The year 1868 was an important one for the two codes of football in Scotland. For the embryonic association game, this year saw a challenge match take place in Glasgow between Queen’s Park and Thistle FC, which unquestionably provided a major boost to the morale of the former club. It also witnessed the emergence of a parallel but unconnected association football culture in Dumfriesshire. For the more developed rugby game, 1868 saw a hugely important development for the leading clubs in the creation of a uniform set of Scottish playing rules – the Green Book. This topic is split into two articles which outlines the fortunes of both codes. Part One looks primarily at developments in the association game.

One of my favourite documents in the collection of the Scottish Football Museum is a letter from 1868 organising the first known challenge match involving Queen’s Park.

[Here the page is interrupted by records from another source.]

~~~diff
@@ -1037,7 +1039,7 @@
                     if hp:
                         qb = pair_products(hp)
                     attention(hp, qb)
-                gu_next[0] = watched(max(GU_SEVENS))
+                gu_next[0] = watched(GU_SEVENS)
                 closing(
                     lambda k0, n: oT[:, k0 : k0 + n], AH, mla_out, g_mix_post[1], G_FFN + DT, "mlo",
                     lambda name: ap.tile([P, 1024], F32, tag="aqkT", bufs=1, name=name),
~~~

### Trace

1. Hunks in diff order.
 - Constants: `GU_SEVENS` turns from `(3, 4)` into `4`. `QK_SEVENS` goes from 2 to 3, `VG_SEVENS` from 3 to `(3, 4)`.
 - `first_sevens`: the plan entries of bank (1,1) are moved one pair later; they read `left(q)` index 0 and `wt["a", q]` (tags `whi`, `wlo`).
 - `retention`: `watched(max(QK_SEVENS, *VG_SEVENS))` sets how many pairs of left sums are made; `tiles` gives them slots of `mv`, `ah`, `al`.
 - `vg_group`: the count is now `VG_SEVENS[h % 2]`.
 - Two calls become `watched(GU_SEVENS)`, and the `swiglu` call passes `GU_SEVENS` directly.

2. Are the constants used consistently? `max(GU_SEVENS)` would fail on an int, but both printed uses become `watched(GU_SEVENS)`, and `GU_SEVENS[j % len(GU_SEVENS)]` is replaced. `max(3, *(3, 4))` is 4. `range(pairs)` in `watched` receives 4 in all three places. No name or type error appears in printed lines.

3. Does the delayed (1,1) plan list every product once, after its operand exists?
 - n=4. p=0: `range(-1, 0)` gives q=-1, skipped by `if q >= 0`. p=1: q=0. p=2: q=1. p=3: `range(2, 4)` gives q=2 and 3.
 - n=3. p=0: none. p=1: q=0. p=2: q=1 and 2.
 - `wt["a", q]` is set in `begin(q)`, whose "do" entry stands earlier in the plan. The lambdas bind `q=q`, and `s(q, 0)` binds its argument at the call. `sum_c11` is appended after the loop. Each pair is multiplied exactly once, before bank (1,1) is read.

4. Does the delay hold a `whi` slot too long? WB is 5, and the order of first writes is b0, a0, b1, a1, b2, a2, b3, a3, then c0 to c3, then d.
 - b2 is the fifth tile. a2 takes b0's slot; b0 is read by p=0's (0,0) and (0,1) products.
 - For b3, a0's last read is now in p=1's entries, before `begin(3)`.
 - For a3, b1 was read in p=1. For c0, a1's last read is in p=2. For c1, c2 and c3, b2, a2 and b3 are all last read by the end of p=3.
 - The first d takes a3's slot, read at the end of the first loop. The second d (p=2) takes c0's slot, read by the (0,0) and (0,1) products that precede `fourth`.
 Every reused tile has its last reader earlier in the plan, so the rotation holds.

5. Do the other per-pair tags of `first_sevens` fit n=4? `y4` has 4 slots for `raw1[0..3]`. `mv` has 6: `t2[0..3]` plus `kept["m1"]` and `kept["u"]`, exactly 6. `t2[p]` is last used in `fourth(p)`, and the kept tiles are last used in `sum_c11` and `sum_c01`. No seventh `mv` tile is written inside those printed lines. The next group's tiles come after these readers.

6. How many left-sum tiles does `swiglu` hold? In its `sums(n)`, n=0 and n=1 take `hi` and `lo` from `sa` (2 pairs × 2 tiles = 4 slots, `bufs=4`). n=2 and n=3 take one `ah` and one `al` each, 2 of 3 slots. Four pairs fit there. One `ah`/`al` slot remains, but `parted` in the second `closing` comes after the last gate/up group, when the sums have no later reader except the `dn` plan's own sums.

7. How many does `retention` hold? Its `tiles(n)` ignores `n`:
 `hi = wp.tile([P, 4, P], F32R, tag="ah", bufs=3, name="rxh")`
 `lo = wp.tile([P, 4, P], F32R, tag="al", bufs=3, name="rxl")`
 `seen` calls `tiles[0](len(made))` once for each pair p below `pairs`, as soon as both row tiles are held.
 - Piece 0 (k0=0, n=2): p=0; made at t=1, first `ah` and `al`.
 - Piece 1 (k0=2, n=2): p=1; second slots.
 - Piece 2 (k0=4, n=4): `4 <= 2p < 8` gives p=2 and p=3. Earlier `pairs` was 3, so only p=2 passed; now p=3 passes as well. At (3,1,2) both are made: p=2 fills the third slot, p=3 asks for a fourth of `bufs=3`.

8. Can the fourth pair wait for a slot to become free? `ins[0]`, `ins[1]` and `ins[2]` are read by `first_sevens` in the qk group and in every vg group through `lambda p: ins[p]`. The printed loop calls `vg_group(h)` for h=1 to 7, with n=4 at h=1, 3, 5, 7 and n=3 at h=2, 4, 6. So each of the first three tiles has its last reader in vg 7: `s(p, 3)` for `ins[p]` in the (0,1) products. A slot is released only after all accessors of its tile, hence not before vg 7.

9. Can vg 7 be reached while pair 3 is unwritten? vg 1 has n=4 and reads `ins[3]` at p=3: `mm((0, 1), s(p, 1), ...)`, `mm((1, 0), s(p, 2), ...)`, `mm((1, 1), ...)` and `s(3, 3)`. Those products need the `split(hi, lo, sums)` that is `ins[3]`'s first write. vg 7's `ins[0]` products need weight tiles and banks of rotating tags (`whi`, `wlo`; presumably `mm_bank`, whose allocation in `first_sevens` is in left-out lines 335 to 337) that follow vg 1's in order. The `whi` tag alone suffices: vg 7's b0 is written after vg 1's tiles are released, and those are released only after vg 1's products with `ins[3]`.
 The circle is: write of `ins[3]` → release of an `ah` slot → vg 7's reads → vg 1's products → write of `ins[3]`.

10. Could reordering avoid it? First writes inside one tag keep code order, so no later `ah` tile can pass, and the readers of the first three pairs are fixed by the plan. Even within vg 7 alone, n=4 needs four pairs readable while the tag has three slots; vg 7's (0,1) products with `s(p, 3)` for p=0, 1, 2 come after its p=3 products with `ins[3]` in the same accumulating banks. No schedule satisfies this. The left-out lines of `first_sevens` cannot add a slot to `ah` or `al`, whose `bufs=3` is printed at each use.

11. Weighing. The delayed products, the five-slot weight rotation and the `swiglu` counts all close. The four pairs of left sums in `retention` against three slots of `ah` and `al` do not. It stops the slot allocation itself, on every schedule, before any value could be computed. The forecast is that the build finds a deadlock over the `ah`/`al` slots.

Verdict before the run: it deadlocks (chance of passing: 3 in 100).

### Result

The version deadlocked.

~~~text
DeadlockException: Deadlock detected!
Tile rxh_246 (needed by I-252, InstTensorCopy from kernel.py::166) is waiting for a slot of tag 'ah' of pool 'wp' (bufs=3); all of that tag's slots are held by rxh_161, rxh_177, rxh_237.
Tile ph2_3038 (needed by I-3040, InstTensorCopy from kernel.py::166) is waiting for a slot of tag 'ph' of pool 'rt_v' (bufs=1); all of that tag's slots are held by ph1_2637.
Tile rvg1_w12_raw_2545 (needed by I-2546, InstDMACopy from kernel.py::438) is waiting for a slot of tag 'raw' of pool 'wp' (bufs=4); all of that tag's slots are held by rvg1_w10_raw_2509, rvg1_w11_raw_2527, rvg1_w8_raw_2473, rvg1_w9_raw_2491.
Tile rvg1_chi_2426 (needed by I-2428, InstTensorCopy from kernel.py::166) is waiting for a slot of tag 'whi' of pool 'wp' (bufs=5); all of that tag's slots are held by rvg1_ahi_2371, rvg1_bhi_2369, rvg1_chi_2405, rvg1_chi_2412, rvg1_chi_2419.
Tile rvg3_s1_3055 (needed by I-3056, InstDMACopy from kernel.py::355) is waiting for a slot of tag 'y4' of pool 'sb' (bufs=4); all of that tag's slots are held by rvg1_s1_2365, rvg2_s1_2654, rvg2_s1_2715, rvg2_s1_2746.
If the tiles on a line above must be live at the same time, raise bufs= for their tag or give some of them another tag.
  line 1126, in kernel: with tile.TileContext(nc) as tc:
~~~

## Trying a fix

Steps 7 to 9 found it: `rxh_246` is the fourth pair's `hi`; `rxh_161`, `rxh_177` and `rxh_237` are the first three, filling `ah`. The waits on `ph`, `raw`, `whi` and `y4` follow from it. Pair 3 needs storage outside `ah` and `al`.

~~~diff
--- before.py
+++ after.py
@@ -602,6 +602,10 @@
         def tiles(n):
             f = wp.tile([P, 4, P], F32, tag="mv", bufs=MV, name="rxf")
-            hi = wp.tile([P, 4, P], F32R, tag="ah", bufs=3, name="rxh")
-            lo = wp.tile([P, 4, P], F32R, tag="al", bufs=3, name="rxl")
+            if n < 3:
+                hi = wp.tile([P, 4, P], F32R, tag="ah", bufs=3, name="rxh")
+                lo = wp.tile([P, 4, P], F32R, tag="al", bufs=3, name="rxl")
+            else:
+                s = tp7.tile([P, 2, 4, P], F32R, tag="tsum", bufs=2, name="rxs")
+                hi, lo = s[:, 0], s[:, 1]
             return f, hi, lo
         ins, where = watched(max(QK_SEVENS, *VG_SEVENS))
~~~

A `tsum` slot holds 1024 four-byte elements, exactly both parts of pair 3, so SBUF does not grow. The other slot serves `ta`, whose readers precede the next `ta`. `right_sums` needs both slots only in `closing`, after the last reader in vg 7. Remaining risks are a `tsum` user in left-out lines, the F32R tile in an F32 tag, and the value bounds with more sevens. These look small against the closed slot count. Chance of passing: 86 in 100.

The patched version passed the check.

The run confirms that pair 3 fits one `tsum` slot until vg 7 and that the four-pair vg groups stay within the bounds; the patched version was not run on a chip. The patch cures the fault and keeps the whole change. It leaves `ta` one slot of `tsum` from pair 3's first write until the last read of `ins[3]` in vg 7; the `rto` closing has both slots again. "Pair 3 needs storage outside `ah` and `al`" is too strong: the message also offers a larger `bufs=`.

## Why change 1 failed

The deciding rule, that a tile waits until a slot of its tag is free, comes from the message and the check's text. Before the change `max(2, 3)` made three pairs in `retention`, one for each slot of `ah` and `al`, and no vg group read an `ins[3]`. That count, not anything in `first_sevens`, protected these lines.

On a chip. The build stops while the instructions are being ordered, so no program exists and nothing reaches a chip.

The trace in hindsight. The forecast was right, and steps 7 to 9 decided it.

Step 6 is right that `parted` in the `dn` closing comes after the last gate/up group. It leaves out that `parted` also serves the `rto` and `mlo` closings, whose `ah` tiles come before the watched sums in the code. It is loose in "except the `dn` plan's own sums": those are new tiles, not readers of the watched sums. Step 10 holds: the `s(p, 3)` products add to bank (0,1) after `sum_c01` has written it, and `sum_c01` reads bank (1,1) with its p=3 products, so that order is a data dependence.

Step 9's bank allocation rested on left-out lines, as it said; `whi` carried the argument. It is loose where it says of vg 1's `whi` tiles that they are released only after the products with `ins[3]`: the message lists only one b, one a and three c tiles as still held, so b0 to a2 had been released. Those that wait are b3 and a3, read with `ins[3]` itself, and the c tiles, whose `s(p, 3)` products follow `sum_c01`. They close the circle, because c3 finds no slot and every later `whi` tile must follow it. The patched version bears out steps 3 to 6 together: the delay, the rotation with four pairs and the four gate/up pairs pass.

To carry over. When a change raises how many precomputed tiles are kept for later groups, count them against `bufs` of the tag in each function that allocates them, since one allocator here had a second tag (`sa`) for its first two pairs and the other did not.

For many years we thought that this game was the first under the association code (or at least a variation of it) to be played in Scotland. The game against Thistle FC, who were based at Glasgow Green, took place on the Queen’s Park recreation ground on 1st August 1868 and resulted in a 2-0 win for the home side. The letter which makes the arrangements is one of three that are known to exist. Two of these sit within the Queen’s Park FC collection at Hampden Park whilst a third independently came up at auction a number of years ago. The one sitting on display in the museum is the actual letter which was sent to the secretary of Thistle FC. The other letter in the Queen’s Park FC collection and the one that was sold at auction are the original ‘committee’ copies from 1868 which would have been circulated at the time of arranging the match.

A view of the Queen’s Park recreation ground looking across to Hampden Terrace

The displayed letter is dated 29th July 1868 and was written by Robert Gardner, in his role as secretary of the Queen’s Park Club. A very influential man within the early development of association football in Scotland, Gardner captained Queen’s Park and later Clydesdale FC, playing in the inaugural Scottish Cup Final in 1874. In 1872 he was handed the captaincy of the Scotland national team with responsibility for selecting the team in the first official international match. He also served as a committee member at the inaugural meeting of the Scottish Football Association in March 1873 and in December of that year captained one of the teams in an exhibition match which introduced the association code in the rugby heartland of Edinburgh.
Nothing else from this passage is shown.